== TASK INPUTS ==

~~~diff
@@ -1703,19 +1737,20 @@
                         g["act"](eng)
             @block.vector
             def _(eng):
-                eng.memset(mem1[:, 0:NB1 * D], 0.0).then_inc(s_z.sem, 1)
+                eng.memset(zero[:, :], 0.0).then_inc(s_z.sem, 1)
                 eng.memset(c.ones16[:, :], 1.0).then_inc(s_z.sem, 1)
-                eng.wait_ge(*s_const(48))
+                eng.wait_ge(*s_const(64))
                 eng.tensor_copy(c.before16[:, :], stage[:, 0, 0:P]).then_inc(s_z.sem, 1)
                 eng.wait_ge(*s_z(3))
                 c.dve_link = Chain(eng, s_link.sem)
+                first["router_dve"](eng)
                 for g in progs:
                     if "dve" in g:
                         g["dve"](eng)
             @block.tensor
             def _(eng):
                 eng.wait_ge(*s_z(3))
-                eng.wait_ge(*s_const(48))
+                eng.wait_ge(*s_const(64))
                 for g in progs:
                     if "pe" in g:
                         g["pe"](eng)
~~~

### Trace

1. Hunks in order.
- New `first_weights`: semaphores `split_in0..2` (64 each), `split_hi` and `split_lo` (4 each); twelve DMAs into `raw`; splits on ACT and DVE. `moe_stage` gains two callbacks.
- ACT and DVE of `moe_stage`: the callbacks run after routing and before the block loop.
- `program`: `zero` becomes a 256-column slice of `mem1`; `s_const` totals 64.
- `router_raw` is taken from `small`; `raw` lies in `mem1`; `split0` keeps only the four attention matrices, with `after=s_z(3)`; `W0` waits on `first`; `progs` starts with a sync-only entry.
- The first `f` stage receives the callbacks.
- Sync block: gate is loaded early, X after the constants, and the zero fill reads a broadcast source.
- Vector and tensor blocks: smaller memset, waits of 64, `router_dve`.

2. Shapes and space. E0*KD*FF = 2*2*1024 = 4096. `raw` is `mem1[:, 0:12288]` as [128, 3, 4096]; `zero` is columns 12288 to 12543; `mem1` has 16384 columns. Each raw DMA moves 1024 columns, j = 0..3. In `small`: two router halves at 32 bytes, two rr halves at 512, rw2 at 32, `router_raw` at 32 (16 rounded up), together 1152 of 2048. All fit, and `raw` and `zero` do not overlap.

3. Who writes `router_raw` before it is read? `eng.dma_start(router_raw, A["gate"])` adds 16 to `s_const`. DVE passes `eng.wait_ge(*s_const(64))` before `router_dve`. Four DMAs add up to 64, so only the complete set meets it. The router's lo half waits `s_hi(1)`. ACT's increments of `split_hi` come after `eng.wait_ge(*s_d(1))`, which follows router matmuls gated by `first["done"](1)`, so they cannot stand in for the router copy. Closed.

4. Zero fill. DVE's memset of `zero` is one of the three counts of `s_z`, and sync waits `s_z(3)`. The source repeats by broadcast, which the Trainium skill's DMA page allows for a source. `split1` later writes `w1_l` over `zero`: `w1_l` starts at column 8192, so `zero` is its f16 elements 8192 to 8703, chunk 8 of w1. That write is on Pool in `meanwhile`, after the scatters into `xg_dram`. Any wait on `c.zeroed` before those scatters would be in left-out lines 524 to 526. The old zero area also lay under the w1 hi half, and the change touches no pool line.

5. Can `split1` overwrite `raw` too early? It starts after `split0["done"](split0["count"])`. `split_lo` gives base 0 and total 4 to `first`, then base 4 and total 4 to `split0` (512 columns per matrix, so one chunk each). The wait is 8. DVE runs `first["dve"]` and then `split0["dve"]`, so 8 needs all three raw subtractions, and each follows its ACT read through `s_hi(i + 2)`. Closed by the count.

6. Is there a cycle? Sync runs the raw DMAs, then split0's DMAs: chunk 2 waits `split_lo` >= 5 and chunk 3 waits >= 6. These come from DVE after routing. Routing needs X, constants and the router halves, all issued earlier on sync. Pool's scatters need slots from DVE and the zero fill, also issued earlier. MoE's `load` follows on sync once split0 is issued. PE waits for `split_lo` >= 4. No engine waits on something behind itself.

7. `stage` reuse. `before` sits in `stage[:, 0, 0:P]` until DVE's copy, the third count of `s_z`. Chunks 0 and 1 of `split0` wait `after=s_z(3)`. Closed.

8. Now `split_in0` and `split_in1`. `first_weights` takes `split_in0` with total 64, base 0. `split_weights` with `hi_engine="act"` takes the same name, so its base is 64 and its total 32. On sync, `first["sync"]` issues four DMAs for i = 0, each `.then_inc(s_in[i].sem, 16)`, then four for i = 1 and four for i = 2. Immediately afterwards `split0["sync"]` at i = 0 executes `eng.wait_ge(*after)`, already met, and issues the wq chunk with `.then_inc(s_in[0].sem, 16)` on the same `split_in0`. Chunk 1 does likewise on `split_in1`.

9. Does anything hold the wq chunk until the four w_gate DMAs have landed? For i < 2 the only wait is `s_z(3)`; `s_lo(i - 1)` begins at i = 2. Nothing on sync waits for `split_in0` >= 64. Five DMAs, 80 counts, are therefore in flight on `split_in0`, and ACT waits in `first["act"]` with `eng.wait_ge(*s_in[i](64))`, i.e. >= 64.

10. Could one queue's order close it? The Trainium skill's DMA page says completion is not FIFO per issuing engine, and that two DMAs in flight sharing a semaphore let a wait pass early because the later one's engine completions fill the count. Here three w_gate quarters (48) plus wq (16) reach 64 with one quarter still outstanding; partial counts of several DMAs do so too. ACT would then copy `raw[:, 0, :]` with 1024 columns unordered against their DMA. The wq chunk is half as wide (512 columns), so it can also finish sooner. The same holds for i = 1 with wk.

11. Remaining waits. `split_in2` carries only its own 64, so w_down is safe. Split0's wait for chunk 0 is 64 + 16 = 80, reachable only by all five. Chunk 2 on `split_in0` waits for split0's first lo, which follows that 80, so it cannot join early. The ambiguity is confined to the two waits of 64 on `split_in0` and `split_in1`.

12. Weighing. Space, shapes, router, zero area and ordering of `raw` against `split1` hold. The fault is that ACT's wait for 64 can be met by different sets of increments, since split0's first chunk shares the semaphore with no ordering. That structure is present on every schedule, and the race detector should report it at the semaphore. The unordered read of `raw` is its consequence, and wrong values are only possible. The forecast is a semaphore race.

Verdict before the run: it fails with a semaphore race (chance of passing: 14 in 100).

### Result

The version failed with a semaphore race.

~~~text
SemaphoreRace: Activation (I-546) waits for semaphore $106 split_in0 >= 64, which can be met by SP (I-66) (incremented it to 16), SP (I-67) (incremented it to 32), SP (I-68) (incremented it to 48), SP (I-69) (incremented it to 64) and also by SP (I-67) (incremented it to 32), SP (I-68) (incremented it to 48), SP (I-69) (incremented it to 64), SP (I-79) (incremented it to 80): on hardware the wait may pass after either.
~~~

== YOUR GOAL ==
Report how many lines above include "against". Nothing else.

== YOUR SOLUTION ==
2